Downgraded growth rates feed fears of US recession’s impact on S. Korea

Posted on : 2022-07-04 17:17 KST Modified on : 2022-07-04 17:17 KST
The US Congressional Research Service mentioned the possibility of a “double-dip recession,” with the economy reverting to recession following a previous downturn in 2020
A trader talks into a headset on the floor of the New York Stock Exchange in New York, US, on June 30. (Reuters/Yonhap News)
A trader talks into a headset on the floor of the New York Stock Exchange in New York, US, on June 30. (Reuters/Yonhap News)

Projections for the growth rate of the US economy in the second quarter were lowered considerably only a few days after being posted, making the looming prospect of an economic recession appear ever more likely.

The adjustment has prompted concerns that it will be even harder to tighten monetary policy without triggering a hard landing that would almost certainly leave a mark on the South Korean economy.

Darkening prospects for second-quarter growth

According to materials released by the Federal Reserve Bank of Atlanta on Sunday, the bank’s GDPNow economic model adjusted the projected rate at which the US economy will grow in the second quarter to -2.1%. This is the second time the bank has lowered its projection, after adjusting it from 0.7% on June 28 to -1.0% on June 30.

The US posted a growth rate of -1.6% in the first quarter of this year. An economic recession is generally defined as two consecutive quarters of negative growth.

On the same day, investment bank JP Morgan Chase revised its projection for the US’ growth rate in the second quarter from 2.5% to 1.0%.

That downgrade reflected a considerable slowdown in business. The US Institute of Supply Management reported a purchasing managers’ index for the manufacturing industry of 53.0 in June. That’s the lowest level since June 2020 (52.4), showing just how bad economic sentiment is in the industry.

On the same day, the US Department of Commerce said that construction spending in May had declined 0.1% from the previous month.

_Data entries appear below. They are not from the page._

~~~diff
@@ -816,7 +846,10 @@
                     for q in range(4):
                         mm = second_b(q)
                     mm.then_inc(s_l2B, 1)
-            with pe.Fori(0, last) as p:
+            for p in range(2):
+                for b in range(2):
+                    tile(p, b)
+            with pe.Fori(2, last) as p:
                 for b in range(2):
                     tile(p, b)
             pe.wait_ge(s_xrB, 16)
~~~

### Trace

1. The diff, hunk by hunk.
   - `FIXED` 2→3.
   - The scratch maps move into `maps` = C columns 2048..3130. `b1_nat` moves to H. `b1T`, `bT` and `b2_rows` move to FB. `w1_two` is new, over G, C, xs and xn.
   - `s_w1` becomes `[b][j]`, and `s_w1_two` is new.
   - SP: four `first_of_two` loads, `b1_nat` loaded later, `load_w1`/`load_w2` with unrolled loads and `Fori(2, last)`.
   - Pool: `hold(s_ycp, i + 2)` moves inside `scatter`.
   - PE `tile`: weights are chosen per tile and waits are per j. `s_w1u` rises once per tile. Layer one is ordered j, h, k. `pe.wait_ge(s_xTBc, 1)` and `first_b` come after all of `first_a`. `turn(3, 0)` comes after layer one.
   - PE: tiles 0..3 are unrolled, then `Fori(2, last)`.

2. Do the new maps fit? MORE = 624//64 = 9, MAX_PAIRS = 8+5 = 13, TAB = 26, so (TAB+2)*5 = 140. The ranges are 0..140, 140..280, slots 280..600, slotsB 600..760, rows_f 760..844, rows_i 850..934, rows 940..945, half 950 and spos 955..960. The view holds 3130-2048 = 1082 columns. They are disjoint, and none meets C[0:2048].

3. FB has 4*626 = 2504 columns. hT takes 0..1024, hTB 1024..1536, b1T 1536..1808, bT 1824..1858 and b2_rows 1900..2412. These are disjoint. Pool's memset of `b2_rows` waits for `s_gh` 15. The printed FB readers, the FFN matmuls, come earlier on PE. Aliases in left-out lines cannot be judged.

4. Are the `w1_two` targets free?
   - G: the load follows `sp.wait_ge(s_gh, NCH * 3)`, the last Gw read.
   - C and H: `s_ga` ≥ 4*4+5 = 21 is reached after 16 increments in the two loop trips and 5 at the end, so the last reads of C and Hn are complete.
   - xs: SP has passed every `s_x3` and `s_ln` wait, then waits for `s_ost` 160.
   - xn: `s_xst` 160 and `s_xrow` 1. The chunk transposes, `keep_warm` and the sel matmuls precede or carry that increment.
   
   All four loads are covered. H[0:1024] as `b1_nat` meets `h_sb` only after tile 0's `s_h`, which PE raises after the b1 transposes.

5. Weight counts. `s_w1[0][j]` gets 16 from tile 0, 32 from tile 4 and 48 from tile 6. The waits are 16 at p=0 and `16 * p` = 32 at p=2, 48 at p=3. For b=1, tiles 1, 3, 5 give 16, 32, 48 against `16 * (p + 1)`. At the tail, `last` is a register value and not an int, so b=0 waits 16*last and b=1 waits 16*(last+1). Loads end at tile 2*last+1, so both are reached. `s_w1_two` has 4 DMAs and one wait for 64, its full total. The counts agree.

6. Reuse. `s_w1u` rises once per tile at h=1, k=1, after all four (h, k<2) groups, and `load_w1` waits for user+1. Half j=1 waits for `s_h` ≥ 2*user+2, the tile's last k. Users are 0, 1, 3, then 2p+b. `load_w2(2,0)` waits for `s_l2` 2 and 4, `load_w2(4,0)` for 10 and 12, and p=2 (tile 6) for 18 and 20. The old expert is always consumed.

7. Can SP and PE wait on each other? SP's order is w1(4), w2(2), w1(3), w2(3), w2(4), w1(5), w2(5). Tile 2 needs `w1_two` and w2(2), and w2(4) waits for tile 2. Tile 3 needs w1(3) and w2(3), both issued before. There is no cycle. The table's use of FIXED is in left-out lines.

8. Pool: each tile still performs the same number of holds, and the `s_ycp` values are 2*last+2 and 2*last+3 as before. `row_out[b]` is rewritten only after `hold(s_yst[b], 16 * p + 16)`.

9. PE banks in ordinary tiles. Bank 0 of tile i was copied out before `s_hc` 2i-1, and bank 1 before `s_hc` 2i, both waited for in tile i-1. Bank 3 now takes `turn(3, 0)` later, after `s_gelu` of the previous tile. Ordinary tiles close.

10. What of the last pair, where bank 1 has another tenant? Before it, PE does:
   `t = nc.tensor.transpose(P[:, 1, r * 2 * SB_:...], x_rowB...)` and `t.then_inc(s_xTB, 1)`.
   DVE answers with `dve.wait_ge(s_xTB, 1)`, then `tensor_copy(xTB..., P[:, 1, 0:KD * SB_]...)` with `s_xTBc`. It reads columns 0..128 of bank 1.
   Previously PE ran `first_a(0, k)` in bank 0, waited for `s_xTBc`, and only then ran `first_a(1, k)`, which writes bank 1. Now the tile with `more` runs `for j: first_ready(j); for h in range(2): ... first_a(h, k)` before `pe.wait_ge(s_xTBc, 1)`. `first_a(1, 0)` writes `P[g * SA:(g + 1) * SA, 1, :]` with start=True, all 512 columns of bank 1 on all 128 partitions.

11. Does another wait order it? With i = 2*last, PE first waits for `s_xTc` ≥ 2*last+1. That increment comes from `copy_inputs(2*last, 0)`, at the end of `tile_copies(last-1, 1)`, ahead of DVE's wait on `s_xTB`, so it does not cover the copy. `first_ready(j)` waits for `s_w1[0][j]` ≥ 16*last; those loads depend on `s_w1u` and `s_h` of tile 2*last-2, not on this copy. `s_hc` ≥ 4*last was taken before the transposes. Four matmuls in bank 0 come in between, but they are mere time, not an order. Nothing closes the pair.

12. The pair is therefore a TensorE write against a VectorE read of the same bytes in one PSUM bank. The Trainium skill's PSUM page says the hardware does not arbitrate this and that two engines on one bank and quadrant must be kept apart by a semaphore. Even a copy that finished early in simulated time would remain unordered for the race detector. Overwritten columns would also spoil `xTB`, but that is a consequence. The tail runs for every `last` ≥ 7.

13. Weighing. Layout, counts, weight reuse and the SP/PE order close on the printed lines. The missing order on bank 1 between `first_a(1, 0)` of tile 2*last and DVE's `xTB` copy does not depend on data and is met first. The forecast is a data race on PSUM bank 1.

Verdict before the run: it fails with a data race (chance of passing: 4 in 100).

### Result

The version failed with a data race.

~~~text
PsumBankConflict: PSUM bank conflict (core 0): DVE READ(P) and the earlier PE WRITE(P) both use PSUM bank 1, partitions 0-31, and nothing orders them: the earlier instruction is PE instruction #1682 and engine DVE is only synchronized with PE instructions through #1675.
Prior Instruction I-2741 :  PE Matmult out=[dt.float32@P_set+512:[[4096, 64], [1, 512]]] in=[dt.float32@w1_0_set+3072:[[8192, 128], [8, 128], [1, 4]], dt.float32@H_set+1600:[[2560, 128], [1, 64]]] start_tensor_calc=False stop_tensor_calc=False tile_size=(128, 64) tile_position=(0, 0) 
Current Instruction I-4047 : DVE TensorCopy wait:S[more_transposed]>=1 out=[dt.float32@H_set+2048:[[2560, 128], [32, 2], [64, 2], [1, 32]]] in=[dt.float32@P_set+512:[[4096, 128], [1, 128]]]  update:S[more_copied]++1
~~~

All that makes it likely that Korea’s economic growth rate will be lower than previously forecasted.

In its revised economic projections in May, the Bank of Korea said that Korea would post a GDP growth rate of 2.7% for the year. But those calculations assumed a US growth rate of 2.9%. Back in mid-June, the US Federal Reserve lowered its growth rate projection for the year to 1.7%.

“Our projections are that the US’ growth trend will slow considerably since economic activity has been rapidly faltering since May. Major institutions predict that [the US’ growth rate] next year will fall to its potential growth rate,” the Bank of Korea said in a report published on Sunday.

“We need to prepare preemptively for the possibility that a shock originating overseas will go beyond the price of goods and the financial market to the real economy, including exports and investment, given our economy’s characteristic reliance on foreign trade,” said Minister of Economy and Finance Choo Kyung-ho in an emergency meeting of economic ministers Sunday.

Softish landing looking increasingly difficult

Eyes are turning to the Fed’s next steps. While the Fed has maintained that a softish landing is possible, the economic forecast is gradually becoming bleaker.

If prices don’t stabilize and the Fed adopts a tougher contractionary policy in the second half of the year, the impact is expected to be substantial. Factors reinforcing that negative forecast are continuing supply disruptions resulting from the war in Ukraine and China’s “zero-COVID” policy, as well as the fact that expected inflation rates, both in the short and long term, remain high.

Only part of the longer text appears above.